(Task to carry out):
From the first line of the entries below to the line with "4.3% more time.", give each line again exactly.

(Dataset):
▽
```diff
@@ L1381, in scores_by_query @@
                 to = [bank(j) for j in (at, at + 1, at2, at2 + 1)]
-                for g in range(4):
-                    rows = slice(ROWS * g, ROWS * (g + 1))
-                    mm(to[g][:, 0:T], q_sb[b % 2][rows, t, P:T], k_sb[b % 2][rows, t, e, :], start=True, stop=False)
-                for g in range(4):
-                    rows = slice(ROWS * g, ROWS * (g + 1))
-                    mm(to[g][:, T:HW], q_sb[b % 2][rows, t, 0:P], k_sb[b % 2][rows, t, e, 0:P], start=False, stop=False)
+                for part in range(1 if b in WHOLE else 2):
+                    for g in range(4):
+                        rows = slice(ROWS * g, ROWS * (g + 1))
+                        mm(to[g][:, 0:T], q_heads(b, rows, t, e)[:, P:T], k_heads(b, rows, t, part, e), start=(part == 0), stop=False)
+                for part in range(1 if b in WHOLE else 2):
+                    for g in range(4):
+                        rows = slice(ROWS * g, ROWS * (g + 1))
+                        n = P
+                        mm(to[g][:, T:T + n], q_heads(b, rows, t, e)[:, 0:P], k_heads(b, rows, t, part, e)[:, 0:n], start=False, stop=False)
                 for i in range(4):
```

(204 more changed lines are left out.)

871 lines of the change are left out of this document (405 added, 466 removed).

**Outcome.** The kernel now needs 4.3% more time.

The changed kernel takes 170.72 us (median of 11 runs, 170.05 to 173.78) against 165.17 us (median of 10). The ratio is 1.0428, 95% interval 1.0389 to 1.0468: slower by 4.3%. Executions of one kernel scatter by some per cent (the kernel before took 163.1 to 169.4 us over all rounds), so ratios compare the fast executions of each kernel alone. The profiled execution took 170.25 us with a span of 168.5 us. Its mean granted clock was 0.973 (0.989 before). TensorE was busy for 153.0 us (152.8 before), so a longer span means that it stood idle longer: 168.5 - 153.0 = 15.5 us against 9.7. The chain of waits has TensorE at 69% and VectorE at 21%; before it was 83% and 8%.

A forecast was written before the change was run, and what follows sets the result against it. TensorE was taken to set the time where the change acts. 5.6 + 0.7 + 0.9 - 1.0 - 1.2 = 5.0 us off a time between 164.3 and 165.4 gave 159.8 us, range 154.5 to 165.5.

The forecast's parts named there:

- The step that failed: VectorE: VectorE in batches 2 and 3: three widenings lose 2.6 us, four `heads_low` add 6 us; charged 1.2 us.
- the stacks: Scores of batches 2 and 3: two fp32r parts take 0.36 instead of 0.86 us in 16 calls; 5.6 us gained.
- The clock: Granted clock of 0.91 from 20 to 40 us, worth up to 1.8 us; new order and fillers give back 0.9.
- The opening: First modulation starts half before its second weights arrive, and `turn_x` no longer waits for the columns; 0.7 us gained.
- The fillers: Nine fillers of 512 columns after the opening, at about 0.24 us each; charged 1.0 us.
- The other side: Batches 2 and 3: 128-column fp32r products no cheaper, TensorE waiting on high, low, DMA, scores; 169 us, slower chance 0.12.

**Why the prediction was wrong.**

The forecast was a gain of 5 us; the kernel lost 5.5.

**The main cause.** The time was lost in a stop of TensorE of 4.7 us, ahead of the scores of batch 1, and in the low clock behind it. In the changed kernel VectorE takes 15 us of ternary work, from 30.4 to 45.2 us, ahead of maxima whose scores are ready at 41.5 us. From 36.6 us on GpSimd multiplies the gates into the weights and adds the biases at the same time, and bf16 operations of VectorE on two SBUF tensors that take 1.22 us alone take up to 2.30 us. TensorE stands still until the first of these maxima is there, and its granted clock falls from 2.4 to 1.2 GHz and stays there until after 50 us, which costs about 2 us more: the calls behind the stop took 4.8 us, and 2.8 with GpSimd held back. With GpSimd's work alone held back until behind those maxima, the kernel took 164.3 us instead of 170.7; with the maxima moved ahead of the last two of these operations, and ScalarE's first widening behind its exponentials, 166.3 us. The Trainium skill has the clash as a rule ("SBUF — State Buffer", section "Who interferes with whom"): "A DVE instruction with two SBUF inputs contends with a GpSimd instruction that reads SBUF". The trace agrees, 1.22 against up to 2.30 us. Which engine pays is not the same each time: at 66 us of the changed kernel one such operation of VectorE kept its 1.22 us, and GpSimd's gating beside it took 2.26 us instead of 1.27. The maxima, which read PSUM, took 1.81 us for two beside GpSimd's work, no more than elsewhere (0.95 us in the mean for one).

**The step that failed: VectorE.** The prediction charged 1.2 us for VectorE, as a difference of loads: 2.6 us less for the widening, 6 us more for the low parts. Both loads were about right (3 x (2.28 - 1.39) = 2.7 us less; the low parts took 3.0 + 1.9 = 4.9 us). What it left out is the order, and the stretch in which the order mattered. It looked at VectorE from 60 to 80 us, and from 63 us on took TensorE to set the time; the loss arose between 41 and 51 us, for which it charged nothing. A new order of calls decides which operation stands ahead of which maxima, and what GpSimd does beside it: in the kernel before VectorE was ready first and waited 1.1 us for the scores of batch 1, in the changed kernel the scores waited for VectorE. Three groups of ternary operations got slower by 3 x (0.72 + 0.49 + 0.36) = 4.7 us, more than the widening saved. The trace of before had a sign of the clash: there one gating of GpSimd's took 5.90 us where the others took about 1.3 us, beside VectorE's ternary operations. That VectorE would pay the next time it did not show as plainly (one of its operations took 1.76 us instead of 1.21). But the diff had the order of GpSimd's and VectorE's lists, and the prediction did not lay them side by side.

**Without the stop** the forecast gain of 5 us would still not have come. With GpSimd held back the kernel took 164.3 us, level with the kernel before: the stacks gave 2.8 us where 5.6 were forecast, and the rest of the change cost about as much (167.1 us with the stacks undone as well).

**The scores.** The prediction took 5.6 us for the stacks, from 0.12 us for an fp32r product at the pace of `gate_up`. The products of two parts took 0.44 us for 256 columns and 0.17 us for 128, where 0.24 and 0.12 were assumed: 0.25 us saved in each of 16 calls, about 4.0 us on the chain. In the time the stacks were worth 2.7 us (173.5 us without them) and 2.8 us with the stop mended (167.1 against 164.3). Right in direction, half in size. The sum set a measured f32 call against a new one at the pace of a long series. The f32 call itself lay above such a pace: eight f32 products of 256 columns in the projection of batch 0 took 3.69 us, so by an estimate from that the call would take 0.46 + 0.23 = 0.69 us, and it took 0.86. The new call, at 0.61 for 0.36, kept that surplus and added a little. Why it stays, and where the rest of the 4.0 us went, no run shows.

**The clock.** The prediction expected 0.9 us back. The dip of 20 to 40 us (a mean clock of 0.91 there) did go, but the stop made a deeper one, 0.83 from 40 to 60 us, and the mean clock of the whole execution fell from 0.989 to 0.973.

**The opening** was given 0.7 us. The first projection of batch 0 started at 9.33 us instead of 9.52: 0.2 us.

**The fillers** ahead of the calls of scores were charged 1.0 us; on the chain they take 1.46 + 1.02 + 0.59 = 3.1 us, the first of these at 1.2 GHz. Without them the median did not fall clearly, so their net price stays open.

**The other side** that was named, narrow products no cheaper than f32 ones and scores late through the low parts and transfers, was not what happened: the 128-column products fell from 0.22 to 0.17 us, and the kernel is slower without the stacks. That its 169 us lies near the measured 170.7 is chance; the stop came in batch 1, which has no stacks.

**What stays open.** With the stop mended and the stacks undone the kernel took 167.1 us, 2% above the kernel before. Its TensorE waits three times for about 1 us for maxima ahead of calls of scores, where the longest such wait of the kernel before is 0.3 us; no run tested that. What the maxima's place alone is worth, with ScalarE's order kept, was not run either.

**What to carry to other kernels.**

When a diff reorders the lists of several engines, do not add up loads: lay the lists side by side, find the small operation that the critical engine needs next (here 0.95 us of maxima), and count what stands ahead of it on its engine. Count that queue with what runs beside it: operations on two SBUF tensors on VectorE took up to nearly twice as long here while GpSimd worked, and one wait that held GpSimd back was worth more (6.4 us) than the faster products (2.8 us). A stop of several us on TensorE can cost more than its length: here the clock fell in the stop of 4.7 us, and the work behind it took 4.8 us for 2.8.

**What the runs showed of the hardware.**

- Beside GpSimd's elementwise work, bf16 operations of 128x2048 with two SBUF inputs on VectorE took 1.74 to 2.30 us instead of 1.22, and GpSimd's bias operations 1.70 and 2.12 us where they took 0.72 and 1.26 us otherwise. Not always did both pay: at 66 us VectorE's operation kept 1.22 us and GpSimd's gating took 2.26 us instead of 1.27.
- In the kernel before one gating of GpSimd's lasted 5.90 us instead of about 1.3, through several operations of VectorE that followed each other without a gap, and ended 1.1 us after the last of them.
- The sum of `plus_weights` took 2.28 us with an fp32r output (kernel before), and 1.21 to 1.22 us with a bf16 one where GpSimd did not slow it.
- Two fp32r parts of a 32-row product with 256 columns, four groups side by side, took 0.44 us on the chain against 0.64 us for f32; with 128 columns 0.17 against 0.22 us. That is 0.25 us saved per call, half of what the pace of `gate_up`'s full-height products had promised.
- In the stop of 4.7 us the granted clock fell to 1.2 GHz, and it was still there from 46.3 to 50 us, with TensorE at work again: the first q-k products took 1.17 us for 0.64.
△
(Output):
```diff
@@ L1381, in scores_by_query @@
                 to = [bank(j) for j in (at, at + 1, at2, at2 + 1)]
-                for g in range(4):
-                    rows = slice(ROWS * g, ROWS * (g + 1))
-                    mm(to[g][:, 0:T], q_sb[b % 2][rows, t, P:T], k_sb[b % 2][rows, t, e, :], start=True, stop=False)
-                for g in range(4):
-                    rows = slice(ROWS * g, ROWS * (g + 1))
-                    mm(to[g][:, T:HW], q_sb[b % 2][rows, t, 0:P], k_sb[b % 2][rows, t, e, 0:P], start=False, stop=False)
+                for part in range(1 if b in WHOLE else 2):
+                    for g in range(4):
+                        rows = slice(ROWS * g, ROWS * (g + 1))
+                        mm(to[g][:, 0:T], q_heads(b, rows, t, e)[:, P:T], k_heads(b, rows, t, part, e), start=(part == 0), stop=False)
+                for part in range(1 if b in WHOLE else 2):
+                    for g in range(4):
+                        rows = slice(ROWS * g, ROWS * (g + 1))
+                        n = P
+                        mm(to[g][:, T:T + n], q_heads(b, rows, t, e)[:, 0:P], k_heads(b, rows, t, part, e)[:, 0:n], start=False, stop=False)
                 for i in range(4):
```

(204 more changed lines are left out.)

871 lines of the change are left out of this document (405 added, 466 removed).

**Outcome.** The kernel now needs 4.3% more time.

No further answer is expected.